## [EXERCISE BRIEF]
Copy nothing from the entries below except the lines from the one containing "10. Could DMA" through the one containing "The version failed with a data race.", and copy those exactly.

■ ■ ■ ■

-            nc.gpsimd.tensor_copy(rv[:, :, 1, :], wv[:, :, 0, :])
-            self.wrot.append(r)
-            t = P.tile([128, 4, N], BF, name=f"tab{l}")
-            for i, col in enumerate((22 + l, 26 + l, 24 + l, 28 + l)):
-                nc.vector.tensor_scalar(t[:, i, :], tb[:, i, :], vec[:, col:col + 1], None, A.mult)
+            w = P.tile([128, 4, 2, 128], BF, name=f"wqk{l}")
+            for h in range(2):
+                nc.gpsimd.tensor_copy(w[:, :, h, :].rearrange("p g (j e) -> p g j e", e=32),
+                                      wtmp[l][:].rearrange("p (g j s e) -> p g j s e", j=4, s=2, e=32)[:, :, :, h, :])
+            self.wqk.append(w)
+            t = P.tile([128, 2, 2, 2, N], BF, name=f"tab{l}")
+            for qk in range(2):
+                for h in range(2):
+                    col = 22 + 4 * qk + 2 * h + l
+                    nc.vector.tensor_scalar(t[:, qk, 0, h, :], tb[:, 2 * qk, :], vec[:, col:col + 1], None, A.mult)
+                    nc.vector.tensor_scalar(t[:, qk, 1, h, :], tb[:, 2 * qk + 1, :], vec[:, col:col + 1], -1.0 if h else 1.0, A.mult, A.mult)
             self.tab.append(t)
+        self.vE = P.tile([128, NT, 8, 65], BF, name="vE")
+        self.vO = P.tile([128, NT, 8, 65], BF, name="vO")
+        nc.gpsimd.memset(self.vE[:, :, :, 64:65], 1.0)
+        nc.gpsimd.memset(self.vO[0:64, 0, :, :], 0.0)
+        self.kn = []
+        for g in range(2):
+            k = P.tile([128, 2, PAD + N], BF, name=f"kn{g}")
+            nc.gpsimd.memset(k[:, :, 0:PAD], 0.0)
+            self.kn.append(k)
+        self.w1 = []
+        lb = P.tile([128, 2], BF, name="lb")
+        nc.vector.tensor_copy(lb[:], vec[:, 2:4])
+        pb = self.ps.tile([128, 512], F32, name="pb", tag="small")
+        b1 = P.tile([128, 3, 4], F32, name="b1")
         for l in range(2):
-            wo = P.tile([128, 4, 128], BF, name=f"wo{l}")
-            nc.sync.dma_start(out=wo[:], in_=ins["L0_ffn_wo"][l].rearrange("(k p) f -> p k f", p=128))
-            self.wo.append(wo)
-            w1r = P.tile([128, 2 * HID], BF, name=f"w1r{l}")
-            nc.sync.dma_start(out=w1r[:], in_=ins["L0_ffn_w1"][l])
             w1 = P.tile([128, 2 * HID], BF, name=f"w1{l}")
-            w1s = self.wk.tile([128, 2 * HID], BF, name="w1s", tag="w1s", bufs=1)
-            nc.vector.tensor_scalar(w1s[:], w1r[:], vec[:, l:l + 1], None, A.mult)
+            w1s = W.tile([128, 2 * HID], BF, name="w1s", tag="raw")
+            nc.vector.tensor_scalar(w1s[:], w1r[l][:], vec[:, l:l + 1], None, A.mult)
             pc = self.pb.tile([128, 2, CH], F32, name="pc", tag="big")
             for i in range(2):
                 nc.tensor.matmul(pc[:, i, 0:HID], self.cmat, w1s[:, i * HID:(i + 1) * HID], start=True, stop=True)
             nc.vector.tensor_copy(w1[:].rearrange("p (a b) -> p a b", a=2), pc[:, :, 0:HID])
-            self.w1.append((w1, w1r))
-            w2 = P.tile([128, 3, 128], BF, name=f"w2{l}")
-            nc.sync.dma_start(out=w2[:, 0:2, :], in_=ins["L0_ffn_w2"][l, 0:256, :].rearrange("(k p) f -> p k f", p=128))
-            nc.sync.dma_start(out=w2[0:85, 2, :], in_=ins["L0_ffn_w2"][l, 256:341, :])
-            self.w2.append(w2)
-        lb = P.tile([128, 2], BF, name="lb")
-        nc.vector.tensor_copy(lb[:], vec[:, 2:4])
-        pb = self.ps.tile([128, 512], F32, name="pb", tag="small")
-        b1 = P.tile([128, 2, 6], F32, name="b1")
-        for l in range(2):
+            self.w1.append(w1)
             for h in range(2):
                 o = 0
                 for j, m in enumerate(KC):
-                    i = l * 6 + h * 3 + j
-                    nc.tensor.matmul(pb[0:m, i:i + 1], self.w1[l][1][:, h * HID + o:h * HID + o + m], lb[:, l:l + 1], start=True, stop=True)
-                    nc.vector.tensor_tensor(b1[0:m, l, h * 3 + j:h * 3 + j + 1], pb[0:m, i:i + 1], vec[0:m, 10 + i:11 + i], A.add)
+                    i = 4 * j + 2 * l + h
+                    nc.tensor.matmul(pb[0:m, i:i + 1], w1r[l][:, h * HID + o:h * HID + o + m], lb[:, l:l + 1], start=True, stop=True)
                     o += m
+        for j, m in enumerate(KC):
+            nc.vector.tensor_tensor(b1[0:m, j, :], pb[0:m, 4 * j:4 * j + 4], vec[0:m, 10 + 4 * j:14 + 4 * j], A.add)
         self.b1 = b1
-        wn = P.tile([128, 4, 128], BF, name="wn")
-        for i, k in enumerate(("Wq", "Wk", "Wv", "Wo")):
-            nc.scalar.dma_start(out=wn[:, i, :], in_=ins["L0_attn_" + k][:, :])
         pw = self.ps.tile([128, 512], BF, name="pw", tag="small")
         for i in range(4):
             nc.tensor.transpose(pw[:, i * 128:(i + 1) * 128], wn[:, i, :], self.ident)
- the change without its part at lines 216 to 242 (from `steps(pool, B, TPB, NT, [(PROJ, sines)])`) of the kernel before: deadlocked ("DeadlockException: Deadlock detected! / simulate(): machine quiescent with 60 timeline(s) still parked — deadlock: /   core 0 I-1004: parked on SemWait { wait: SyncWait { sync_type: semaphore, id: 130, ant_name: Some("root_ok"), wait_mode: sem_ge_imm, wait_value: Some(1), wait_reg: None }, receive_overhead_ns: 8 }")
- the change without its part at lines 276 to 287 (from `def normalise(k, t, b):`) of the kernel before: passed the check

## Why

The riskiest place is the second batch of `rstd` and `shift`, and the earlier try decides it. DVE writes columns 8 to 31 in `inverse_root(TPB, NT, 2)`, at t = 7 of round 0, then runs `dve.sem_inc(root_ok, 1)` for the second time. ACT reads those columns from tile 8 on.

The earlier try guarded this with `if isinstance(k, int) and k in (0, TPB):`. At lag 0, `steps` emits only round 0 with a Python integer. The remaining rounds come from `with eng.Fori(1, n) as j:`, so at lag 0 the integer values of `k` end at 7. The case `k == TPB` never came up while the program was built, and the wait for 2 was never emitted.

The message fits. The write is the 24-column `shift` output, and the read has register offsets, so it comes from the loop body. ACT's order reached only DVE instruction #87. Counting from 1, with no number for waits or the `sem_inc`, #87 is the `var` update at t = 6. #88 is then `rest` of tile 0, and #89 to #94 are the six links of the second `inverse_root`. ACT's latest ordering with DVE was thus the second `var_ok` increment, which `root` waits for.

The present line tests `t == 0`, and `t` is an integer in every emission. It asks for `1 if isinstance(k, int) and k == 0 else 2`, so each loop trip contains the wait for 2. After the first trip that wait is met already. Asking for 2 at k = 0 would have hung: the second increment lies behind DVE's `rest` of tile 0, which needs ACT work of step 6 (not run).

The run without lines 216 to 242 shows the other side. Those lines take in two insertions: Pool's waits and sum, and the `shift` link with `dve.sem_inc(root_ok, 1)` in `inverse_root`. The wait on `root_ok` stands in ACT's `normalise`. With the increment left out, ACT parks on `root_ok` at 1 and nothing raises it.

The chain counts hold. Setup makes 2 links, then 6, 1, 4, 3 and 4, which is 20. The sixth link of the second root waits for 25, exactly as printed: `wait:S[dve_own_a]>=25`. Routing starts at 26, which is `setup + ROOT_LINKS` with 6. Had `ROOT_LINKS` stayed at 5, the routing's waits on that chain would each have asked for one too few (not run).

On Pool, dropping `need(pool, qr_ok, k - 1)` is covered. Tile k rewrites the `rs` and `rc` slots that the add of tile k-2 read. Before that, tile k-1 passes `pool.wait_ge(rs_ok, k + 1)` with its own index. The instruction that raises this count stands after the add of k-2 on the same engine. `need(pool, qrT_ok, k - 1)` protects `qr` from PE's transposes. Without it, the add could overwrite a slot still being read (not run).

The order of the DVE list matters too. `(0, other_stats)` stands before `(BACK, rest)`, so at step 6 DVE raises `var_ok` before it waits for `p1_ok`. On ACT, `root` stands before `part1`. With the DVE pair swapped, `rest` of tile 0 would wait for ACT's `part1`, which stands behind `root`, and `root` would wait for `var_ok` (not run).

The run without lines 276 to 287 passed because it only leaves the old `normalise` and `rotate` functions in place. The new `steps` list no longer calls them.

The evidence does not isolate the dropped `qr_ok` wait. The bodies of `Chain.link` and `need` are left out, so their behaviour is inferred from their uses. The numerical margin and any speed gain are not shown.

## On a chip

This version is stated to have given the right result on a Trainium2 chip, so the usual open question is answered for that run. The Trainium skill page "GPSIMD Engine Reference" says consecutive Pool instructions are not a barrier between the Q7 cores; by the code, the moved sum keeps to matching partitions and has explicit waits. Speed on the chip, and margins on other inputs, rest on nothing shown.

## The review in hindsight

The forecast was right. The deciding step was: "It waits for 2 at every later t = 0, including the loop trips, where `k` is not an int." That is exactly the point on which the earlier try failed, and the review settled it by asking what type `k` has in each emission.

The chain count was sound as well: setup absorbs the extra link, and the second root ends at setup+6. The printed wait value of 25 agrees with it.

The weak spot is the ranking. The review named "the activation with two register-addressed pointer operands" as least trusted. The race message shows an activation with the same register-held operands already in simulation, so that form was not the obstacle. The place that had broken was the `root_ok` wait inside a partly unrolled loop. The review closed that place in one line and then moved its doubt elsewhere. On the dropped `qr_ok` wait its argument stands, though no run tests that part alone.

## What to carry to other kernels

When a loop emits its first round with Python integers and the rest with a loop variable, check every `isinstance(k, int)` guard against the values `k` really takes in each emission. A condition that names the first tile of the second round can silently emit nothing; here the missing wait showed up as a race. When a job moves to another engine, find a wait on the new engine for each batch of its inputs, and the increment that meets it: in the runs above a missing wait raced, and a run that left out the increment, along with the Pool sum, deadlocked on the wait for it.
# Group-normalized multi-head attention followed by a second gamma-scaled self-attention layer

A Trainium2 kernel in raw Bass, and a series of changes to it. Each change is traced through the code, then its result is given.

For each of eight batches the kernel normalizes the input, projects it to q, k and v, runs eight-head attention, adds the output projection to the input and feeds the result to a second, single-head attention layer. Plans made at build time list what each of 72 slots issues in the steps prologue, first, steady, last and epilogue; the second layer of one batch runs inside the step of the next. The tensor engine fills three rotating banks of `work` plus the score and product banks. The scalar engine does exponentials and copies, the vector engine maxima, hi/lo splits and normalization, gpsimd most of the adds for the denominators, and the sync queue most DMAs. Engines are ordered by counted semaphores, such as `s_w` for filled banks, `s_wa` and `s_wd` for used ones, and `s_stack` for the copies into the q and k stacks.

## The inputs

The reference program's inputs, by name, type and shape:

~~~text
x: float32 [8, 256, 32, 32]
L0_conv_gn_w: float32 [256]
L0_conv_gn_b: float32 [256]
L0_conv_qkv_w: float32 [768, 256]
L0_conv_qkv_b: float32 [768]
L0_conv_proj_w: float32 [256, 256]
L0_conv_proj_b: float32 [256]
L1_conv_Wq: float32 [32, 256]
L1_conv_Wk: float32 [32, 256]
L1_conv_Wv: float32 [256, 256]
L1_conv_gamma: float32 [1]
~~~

■ ■ ■ ■

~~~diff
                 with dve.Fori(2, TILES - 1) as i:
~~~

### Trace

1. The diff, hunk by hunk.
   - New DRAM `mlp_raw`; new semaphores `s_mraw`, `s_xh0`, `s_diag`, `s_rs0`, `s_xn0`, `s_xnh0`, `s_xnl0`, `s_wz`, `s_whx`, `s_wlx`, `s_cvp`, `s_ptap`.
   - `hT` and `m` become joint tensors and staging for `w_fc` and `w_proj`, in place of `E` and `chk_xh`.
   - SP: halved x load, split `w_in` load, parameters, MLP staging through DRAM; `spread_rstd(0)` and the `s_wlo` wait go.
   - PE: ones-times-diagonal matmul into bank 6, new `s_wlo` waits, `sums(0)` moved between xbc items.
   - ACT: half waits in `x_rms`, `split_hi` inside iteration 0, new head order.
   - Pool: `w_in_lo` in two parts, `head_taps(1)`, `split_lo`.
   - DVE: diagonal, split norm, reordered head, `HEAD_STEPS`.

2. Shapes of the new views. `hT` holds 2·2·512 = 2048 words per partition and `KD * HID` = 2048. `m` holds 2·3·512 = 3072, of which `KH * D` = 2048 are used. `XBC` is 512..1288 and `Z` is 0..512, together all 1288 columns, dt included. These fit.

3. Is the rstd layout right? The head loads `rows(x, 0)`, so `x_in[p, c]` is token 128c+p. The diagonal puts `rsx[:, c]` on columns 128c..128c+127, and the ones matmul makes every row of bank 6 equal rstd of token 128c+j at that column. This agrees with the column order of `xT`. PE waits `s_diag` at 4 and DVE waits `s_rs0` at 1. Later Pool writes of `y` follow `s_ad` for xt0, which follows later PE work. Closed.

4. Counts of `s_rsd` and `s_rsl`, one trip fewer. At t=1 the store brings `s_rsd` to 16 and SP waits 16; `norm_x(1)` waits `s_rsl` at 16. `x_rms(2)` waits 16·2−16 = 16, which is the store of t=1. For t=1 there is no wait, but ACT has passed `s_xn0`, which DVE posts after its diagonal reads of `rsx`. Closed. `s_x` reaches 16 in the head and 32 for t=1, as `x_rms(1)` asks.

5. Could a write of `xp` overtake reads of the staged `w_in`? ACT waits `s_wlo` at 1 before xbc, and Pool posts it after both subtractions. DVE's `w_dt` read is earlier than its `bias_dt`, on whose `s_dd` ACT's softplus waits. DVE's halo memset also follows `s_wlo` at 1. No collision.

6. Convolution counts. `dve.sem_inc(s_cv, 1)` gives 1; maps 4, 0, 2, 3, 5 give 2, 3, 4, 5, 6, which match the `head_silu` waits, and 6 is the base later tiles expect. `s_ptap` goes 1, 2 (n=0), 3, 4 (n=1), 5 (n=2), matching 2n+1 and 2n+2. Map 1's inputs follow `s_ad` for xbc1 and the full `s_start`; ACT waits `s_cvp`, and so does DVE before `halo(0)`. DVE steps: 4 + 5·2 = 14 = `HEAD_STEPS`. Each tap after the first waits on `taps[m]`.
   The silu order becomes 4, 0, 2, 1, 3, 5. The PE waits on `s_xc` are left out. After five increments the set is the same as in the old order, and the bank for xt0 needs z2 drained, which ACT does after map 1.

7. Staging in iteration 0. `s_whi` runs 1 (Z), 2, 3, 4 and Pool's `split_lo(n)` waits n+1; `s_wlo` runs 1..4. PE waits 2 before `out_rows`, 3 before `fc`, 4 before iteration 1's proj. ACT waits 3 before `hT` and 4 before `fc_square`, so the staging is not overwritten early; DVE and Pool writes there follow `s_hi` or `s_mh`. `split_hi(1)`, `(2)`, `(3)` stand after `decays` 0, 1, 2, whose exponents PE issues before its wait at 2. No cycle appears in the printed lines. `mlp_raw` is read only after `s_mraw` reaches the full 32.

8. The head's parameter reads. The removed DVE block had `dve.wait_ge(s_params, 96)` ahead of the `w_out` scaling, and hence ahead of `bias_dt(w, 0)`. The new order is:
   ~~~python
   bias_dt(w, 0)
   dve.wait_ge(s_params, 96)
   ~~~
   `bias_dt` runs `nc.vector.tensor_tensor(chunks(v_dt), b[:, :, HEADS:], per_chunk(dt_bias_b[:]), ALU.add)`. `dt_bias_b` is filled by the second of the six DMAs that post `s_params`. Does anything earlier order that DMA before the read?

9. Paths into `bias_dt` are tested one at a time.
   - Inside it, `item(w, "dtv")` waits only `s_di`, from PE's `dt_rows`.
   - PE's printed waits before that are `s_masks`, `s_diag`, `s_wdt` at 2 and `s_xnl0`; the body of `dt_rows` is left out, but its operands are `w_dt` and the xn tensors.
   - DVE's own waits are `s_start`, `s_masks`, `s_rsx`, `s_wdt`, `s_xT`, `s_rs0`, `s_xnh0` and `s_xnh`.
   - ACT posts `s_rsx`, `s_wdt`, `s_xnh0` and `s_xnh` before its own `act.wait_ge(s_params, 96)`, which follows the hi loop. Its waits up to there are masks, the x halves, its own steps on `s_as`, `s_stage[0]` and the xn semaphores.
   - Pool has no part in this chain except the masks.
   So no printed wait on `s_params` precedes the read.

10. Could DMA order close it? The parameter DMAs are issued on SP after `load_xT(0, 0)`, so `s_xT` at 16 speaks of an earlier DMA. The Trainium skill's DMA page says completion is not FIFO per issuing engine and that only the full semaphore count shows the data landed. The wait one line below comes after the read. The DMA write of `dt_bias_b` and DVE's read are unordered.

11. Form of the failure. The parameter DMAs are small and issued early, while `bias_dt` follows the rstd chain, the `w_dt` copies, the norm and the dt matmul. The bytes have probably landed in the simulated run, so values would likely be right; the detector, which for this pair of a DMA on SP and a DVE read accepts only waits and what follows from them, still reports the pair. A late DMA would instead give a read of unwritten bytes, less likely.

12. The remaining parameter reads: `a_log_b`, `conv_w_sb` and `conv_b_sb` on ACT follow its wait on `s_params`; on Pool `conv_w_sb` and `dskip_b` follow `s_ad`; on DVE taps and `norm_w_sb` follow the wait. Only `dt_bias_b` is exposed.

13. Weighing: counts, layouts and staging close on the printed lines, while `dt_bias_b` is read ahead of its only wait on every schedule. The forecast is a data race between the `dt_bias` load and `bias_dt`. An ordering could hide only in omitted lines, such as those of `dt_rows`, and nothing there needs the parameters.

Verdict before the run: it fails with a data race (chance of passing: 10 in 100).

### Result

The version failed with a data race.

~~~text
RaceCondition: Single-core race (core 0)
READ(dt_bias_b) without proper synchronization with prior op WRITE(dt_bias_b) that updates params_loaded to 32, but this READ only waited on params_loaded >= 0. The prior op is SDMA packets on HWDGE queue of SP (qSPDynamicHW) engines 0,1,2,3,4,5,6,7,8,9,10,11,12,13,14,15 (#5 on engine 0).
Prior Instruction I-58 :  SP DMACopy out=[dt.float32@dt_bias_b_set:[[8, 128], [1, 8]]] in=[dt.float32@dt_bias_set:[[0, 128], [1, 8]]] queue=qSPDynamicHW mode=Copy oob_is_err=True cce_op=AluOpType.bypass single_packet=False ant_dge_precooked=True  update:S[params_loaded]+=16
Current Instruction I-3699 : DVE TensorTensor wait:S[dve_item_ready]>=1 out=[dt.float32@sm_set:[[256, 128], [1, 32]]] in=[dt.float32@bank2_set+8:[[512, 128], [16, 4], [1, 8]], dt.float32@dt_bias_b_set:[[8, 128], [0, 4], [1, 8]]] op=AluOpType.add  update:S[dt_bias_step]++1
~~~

■ ■ ■ ■

## [WRITTEN SOLUTION]
10. Could DMA order close it? The parameter DMAs are issued on SP after `load_xT(0, 0)`, so `s_xT` at 16 speaks of an earlier DMA. The Trainium skill's DMA page says completion is not FIFO per issuing engine and that only the full semaphore count shows the data landed. The wait one line below comes after the read. The DMA write of `dt_bias_b` and DVE's read are unordered.

11. Form of the failure. The parameter DMAs are small and issued early, while `bias_dt` follows the rstd chain, the `w_dt` copies, the norm and the dt matmul. The bytes have probably landed in the simulated run, so values would likely be right; the detector, which for this pair of a DMA on SP and a DVE read accepts only waits and what follows from them, still reports the pair. A late DMA would instead give a read of unwritten bytes, less likely.

12. The remaining parameter reads: `a_log_b`, `conv_w_sb` and `conv_b_sb` on ACT follow its wait on `s_params`; on Pool `conv_w_sb` and `dskip_b` follow `s_ad`; on DVE taps and `norm_w_sb` follow the wait. Only `dt_bias_b` is exposed.

13. Weighing: counts, layouts and staging close on the printed lines, while `dt_bias_b` is read ahead of its only wait on every schedule. The forecast is a data race between the `dt_bias` load and `bias_dt`. An ordering could hide only in omitted lines, such as those of `dt_rows`, and nothing there needs the parameters.

Verdict before the run: it fails with a data race (chance of passing: 10 in 100).

### Result

The version failed with a data race.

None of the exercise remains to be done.